An issue we will have to consider as our forecasts are adopted on a wide basis is, to what extent did our forecast cause a different outcome than what would have occurred naturally? Triple-digit tornado death tolls were relatively common prior to the creation of the tornado warning program. They are exceedingly rare now (even with a large population) because of the warning system. The forecasts have changed the outcomes (fewer deaths than would exist without the warning system).

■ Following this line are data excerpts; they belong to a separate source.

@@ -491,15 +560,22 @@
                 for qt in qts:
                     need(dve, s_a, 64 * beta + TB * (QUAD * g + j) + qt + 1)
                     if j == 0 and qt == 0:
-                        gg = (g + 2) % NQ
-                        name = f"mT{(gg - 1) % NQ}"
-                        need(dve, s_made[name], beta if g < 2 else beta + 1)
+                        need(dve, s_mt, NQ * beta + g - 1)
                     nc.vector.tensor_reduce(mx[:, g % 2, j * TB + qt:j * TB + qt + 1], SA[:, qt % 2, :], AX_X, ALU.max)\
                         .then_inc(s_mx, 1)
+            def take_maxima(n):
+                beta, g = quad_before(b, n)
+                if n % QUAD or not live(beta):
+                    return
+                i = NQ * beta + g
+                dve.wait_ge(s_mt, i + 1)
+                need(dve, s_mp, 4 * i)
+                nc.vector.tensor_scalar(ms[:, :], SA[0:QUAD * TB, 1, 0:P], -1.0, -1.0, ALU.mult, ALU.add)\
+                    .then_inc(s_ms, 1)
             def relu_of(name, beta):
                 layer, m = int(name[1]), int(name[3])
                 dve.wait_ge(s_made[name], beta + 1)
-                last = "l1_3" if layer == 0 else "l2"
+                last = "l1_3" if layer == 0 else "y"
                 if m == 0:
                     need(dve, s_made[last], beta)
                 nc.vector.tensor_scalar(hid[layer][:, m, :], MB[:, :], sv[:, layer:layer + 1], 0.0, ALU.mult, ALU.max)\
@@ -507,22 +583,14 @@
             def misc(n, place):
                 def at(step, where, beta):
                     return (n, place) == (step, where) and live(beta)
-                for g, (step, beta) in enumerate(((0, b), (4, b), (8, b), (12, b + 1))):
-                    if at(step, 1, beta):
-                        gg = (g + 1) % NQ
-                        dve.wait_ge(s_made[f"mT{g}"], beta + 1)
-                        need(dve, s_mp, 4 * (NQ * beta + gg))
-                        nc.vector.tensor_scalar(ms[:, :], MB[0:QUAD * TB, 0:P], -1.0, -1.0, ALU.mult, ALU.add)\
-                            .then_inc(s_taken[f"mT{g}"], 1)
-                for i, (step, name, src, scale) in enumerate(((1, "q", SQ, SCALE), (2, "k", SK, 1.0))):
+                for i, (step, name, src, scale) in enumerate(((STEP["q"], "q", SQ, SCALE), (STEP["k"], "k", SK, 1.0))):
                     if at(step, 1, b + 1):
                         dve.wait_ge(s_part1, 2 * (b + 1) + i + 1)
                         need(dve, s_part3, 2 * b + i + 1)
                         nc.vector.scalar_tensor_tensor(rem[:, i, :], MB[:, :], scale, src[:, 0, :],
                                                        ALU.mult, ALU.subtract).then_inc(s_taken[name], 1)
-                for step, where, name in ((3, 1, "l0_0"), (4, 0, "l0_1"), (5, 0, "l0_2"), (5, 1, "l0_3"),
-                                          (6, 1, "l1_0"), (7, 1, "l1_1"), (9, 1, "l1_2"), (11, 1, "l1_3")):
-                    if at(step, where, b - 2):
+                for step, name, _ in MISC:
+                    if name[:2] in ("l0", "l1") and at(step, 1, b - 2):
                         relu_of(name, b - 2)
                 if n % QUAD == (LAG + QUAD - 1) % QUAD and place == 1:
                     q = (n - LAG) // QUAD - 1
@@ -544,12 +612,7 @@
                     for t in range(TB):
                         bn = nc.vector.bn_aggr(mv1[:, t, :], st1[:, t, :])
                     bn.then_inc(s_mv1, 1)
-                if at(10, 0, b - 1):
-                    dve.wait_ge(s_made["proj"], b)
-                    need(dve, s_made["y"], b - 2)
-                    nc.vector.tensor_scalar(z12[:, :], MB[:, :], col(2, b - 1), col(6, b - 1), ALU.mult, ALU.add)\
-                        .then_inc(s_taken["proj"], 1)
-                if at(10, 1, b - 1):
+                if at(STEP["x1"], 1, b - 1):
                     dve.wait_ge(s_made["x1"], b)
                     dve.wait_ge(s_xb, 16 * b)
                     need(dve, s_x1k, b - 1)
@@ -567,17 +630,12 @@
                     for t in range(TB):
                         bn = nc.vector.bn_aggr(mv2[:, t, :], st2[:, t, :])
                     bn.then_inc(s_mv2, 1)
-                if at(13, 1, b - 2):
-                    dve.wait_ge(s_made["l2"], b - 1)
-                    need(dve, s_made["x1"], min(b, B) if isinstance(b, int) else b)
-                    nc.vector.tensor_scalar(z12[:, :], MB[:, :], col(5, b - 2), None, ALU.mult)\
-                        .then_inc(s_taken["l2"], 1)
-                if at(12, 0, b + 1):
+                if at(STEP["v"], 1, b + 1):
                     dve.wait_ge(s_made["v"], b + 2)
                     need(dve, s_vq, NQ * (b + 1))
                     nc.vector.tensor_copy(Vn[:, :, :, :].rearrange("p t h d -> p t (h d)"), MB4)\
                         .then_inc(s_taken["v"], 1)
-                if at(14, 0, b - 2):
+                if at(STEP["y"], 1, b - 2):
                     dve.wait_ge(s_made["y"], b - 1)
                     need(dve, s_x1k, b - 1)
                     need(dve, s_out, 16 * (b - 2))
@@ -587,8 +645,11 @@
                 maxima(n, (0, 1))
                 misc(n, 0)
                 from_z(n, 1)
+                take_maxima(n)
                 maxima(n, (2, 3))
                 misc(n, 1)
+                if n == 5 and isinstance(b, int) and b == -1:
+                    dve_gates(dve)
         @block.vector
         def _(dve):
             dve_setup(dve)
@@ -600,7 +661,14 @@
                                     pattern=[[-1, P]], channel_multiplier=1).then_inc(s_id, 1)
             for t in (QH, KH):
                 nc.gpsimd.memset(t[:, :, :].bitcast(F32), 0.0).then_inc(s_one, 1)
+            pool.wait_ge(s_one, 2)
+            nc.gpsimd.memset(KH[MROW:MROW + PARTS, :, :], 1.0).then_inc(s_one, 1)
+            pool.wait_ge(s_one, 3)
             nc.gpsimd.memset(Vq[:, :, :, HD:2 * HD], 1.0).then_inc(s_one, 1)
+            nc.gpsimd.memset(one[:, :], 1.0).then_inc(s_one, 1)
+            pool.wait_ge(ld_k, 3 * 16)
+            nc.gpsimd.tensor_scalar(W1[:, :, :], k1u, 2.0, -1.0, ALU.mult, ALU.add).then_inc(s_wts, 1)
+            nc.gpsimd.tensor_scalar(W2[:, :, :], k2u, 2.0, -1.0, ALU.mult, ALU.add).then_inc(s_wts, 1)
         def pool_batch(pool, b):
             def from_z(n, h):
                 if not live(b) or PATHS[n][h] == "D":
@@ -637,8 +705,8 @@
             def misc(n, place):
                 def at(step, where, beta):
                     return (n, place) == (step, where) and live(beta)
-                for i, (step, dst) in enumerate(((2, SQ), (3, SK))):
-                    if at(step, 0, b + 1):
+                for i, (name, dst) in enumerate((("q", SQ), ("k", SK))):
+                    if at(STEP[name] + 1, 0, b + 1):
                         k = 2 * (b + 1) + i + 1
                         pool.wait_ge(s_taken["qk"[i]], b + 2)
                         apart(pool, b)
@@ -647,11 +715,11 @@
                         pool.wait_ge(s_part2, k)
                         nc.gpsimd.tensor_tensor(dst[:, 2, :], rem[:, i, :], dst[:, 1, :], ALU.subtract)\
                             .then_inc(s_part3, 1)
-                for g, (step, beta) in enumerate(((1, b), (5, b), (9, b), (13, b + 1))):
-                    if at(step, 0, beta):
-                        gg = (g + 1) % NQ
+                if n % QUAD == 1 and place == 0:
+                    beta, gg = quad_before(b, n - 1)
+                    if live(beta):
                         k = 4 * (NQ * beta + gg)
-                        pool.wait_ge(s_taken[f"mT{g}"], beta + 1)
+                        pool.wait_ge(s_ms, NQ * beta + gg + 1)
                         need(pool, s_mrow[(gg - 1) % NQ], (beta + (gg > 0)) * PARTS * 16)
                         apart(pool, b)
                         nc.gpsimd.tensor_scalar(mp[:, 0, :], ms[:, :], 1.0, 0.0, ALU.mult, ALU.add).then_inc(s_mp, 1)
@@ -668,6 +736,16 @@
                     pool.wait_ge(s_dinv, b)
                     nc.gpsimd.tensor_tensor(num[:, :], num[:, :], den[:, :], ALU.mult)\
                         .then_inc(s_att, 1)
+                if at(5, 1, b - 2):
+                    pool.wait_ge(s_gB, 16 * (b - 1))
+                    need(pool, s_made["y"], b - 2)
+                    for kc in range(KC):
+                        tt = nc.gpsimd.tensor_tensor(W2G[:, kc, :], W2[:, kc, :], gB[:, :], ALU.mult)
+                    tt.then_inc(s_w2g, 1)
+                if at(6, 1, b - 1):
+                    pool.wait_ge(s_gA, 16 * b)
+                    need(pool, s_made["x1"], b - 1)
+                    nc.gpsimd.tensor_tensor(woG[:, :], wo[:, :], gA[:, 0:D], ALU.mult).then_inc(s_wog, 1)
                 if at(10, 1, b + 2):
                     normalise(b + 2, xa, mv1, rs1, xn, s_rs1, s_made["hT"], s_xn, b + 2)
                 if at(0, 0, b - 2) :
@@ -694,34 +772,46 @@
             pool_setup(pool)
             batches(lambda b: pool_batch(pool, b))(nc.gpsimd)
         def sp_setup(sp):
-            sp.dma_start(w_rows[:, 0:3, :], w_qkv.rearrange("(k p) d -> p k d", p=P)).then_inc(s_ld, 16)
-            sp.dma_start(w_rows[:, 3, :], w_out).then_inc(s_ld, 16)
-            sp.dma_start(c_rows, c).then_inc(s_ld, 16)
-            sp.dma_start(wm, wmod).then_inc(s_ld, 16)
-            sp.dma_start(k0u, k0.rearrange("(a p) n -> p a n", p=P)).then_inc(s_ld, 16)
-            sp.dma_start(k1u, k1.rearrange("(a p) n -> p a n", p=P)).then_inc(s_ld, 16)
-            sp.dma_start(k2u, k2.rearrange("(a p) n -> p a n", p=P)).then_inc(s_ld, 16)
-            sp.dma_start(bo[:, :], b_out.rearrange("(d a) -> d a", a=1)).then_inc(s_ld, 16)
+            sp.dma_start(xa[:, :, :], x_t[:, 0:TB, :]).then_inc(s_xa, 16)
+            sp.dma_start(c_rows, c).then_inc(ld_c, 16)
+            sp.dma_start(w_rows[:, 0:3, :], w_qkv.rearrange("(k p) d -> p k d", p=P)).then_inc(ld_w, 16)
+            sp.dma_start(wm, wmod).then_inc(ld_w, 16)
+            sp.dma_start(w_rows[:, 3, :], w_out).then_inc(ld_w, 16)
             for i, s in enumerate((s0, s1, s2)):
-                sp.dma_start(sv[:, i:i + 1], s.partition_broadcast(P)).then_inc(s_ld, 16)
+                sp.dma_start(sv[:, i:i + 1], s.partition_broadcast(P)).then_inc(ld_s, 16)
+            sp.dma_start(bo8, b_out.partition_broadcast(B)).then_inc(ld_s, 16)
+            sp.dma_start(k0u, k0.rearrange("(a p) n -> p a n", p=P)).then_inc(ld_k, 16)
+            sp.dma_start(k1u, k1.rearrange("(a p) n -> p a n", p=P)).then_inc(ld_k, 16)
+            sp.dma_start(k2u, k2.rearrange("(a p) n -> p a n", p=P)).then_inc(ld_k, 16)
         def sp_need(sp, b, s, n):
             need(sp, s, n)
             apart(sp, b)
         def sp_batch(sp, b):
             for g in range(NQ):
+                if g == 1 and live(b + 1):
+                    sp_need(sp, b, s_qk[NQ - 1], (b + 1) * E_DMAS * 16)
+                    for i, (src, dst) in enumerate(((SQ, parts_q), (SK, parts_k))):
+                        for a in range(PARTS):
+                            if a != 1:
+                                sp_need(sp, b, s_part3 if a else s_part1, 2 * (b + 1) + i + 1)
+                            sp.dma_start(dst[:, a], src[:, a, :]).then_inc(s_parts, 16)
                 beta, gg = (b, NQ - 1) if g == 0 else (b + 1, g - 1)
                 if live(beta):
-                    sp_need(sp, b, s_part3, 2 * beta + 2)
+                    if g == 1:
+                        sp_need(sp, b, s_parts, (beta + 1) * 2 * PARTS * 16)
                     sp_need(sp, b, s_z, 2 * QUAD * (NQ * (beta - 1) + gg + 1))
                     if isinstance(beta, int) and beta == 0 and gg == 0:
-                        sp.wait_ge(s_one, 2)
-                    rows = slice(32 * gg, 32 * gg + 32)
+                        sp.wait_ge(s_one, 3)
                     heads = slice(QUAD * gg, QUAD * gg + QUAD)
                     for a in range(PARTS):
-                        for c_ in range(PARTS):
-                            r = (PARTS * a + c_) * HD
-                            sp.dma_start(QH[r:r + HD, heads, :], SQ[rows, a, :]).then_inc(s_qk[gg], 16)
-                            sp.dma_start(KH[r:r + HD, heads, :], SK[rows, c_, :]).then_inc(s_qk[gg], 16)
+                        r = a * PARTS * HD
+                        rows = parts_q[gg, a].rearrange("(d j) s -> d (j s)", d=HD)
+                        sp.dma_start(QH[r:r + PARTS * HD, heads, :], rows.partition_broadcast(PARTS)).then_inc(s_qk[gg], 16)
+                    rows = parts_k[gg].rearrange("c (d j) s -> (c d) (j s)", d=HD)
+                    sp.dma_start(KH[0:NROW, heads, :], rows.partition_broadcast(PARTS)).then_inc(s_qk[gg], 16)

Assume we issue an "Influenza Watch." Our watch then prompts a proactive and effective vaccination program. Our watch may have the effect of surpressing the number of cases needed to "verify" (another word would be "validate") our forecast. In other words, if we forecast 10% of the population will contract influenza and there is a subsequent vaccination program, and the actual number is turns out to be 6% was it because we made an inaccurate forecast or was it because of the vaccination program?
[OBA] This is a crucial point. Anecdotally, we have observed patients flocking to our pediatric practice requesting influenza vaccination because 1) we issued advisories to them months in advance of the forecasted drift season; 2) the bulk of our patient families support influenza vaccination; and 3) the community is small enough where "everyone knows each other" and therefore share stories of children who were unvaccinated and later hospitalized with influenza. So, the pre-event forecast (i.e. well ahead of the first confirmed influenza case in the county) began the community orientation process, followed by discussion after discussion family by family in the clinic as they asked about the forecast, followed by that single case of a hospitalized unvaccinated child to show the "proof of threat" as well as "proof of preventive action". We then issued "nowcasts" updating the public as to what we were seeing in the hospital: that the hospitalized were almost universally unvaccinated. We observed several of the "vaccine refusers" reconsider their position in the context of this powerful local community influence.
All of the above said, operational validation does not equate to academic validation. And we readily acknowledge the question of validation to be a tremendous challenge when prognosticating disease. Conversely, we have often pointed out that academic studies and peer-review does not often transition into the reality of daily clinical medicine. There is tremendous challenge here.
Only by building years of operational experience may we have the necessary data to address this challenge.